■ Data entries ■

_ _ _ _

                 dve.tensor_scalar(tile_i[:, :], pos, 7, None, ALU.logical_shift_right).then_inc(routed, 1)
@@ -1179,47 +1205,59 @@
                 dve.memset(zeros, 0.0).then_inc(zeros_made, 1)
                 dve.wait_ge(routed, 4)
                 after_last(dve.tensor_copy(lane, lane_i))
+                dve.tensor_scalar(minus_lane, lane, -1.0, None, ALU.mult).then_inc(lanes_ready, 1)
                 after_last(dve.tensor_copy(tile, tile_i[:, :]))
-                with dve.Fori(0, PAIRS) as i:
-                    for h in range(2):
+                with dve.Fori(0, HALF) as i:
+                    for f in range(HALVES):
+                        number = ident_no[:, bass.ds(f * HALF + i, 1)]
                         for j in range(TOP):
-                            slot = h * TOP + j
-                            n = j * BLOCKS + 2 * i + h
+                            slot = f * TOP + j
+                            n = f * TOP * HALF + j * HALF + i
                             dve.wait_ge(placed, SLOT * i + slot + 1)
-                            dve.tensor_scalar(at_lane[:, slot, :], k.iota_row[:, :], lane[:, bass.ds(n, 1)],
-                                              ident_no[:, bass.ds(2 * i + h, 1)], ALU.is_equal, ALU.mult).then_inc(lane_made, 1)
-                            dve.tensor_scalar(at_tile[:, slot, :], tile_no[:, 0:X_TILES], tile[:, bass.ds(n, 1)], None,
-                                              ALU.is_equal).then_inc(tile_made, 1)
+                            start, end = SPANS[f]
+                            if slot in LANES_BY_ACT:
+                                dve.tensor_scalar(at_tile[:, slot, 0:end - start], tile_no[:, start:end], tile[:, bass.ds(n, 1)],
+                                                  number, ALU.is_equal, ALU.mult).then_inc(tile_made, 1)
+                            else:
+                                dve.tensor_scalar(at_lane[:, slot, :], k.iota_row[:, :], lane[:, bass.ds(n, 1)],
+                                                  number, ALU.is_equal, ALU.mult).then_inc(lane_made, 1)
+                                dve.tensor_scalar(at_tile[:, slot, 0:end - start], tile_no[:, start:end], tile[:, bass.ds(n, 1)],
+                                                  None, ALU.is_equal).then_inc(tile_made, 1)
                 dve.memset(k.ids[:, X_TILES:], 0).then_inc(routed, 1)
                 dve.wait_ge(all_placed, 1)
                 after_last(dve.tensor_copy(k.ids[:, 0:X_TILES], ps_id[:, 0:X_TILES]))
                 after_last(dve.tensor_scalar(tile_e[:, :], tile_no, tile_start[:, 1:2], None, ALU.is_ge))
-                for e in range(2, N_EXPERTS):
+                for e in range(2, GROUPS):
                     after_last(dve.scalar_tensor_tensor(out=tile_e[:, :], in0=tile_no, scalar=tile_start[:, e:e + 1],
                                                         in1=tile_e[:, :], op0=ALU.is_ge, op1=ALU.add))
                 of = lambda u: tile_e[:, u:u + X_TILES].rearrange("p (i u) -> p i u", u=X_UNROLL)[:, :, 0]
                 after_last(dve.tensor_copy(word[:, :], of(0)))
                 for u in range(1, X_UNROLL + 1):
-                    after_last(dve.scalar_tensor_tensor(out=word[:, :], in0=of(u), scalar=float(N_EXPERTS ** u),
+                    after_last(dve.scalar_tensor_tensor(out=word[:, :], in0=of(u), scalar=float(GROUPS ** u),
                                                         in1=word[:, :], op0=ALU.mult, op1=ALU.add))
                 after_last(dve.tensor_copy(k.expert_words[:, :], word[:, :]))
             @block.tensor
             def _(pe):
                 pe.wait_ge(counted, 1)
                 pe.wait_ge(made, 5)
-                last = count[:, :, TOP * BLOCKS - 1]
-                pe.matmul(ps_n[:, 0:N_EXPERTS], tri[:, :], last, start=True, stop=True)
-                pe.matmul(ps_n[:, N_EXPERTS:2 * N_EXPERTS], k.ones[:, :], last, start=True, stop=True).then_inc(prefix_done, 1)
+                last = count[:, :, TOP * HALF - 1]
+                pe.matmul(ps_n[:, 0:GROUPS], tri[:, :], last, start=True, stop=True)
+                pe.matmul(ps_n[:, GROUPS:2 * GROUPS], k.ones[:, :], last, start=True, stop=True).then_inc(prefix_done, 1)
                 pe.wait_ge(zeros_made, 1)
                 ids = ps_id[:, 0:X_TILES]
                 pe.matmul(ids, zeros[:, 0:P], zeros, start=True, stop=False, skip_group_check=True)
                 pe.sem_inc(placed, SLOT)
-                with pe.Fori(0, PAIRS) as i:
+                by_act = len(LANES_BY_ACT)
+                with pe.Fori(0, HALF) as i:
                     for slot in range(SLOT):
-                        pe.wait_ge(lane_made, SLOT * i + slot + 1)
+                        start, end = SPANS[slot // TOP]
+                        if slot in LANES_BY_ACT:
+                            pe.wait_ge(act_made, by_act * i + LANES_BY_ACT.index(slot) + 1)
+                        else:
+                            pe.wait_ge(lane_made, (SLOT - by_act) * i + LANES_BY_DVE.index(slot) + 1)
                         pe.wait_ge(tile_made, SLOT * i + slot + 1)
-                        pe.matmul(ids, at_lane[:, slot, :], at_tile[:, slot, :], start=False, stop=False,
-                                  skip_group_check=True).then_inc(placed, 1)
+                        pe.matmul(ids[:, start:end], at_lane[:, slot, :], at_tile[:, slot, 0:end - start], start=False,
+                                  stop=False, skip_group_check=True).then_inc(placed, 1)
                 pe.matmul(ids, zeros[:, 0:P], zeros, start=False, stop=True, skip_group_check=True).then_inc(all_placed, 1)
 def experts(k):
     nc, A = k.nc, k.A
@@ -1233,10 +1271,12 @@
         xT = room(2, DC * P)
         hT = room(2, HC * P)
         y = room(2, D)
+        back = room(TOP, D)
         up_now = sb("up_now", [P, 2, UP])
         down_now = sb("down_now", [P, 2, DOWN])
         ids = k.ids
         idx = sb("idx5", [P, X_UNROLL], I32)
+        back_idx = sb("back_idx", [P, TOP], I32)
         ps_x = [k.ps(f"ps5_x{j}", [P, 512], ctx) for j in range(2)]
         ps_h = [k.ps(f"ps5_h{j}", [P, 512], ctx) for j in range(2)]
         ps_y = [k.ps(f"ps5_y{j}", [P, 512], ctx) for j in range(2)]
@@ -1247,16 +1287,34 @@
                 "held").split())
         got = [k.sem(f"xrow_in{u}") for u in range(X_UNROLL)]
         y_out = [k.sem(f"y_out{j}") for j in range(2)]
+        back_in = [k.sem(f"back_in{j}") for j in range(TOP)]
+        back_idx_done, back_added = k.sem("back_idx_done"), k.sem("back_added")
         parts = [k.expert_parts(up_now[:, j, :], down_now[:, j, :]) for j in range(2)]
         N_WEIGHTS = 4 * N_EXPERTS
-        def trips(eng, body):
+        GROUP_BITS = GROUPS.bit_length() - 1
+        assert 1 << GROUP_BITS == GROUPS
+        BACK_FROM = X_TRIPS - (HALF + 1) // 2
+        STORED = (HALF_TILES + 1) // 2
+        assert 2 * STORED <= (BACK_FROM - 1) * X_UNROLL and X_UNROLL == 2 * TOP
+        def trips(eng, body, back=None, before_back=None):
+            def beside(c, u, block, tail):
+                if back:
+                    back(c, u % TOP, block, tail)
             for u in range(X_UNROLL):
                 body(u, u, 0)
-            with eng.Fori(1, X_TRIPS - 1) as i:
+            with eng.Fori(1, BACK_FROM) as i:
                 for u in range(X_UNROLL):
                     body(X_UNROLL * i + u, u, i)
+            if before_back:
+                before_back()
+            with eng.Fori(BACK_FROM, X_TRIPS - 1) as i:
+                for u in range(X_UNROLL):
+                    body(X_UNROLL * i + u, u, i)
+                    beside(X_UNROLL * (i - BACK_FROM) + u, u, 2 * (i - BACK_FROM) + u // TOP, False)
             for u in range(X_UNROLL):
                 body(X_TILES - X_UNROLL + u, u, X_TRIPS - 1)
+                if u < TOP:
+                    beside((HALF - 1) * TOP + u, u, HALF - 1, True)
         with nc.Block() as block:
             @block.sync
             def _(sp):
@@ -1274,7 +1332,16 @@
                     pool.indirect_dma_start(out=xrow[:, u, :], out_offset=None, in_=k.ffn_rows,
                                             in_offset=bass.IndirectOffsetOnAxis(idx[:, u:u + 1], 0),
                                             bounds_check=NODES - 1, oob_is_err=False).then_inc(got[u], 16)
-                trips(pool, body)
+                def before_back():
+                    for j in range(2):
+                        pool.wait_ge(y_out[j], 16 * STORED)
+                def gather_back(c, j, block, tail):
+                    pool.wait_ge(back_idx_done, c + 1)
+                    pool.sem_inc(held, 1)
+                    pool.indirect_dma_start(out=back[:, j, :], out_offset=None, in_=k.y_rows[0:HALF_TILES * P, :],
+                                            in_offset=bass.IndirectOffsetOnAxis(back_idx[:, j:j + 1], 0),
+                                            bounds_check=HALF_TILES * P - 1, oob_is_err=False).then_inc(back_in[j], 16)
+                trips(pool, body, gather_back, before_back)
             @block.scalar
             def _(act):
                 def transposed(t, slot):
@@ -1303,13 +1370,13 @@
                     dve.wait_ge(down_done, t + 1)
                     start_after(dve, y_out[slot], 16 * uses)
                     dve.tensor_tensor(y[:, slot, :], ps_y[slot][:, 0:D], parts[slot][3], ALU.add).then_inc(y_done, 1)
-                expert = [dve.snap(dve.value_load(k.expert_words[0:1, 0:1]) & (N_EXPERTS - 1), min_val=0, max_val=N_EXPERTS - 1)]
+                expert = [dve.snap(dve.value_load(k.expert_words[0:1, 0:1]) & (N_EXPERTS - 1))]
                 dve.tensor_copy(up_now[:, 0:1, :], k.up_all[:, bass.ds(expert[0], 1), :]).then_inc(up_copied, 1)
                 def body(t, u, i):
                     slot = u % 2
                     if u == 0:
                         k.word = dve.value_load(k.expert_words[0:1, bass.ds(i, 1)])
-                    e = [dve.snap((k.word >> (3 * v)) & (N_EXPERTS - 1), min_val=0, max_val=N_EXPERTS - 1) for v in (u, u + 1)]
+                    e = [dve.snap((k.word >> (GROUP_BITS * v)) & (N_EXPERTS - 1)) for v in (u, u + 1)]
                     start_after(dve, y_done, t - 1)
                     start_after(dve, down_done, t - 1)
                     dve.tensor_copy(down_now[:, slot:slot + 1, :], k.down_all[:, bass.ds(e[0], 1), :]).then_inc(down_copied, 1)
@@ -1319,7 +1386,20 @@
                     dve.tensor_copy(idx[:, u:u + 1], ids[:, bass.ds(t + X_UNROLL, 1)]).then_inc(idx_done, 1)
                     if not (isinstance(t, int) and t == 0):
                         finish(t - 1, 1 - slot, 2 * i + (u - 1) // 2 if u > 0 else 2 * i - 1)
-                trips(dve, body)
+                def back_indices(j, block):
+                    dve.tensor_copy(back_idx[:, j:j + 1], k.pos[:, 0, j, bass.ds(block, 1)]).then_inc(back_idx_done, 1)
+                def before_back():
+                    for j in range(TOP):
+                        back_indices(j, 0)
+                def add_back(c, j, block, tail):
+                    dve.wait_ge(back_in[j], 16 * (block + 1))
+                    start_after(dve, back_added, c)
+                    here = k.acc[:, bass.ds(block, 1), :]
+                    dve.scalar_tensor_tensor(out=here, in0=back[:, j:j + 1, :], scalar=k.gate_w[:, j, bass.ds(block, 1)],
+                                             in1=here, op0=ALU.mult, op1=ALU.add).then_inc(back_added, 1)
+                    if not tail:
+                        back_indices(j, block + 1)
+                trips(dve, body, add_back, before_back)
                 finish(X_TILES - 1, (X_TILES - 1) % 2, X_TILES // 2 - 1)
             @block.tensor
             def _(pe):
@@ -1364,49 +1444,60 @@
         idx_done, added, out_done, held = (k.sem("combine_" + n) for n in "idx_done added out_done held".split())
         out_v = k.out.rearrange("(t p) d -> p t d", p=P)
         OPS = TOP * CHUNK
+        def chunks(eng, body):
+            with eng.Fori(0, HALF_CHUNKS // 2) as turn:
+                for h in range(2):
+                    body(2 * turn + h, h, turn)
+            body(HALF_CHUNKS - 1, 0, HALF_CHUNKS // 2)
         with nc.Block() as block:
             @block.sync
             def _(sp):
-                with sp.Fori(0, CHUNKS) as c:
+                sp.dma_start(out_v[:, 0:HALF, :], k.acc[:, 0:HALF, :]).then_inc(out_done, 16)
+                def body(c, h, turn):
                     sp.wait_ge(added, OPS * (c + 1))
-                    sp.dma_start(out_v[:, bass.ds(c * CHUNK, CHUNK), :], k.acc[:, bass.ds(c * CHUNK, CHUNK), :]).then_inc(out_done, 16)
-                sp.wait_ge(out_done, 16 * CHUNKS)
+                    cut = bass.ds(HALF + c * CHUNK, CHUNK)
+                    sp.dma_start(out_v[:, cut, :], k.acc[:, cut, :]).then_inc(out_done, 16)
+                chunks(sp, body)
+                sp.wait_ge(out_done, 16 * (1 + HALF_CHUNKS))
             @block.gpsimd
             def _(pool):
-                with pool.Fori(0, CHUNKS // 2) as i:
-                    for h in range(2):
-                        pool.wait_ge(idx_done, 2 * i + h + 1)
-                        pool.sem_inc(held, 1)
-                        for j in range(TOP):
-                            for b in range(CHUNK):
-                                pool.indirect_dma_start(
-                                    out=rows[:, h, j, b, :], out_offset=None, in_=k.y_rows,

_ _ _ _

Could you transcribe the entries exactly, from the first line through the line containing "dve.wait_ge(placed, SLOT *", and give nothing more?

■ TASK RESPONSE ■
                 dve.tensor_scalar(tile_i[:, :], pos, 7, None, ALU.logical_shift_right).then_inc(routed, 1)
@@ -1179,47 +1205,59 @@
                 dve.memset(zeros, 0.0).then_inc(zeros_made, 1)
                 dve.wait_ge(routed, 4)
                 after_last(dve.tensor_copy(lane, lane_i))
+                dve.tensor_scalar(minus_lane, lane, -1.0, None, ALU.mult).then_inc(lanes_ready, 1)
                 after_last(dve.tensor_copy(tile, tile_i[:, :]))
-                with dve.Fori(0, PAIRS) as i:
-                    for h in range(2):
+                with dve.Fori(0, HALF) as i:
+                    for f in range(HALVES):
+                        number = ident_no[:, bass.ds(f * HALF + i, 1)]
                         for j in range(TOP):
-                            slot = h * TOP + j
-                            n = j * BLOCKS + 2 * i + h
+                            slot = f * TOP + j
+                            n = f * TOP * HALF + j * HALF + i
                             dve.wait_ge(placed, SLOT * i + slot + 1)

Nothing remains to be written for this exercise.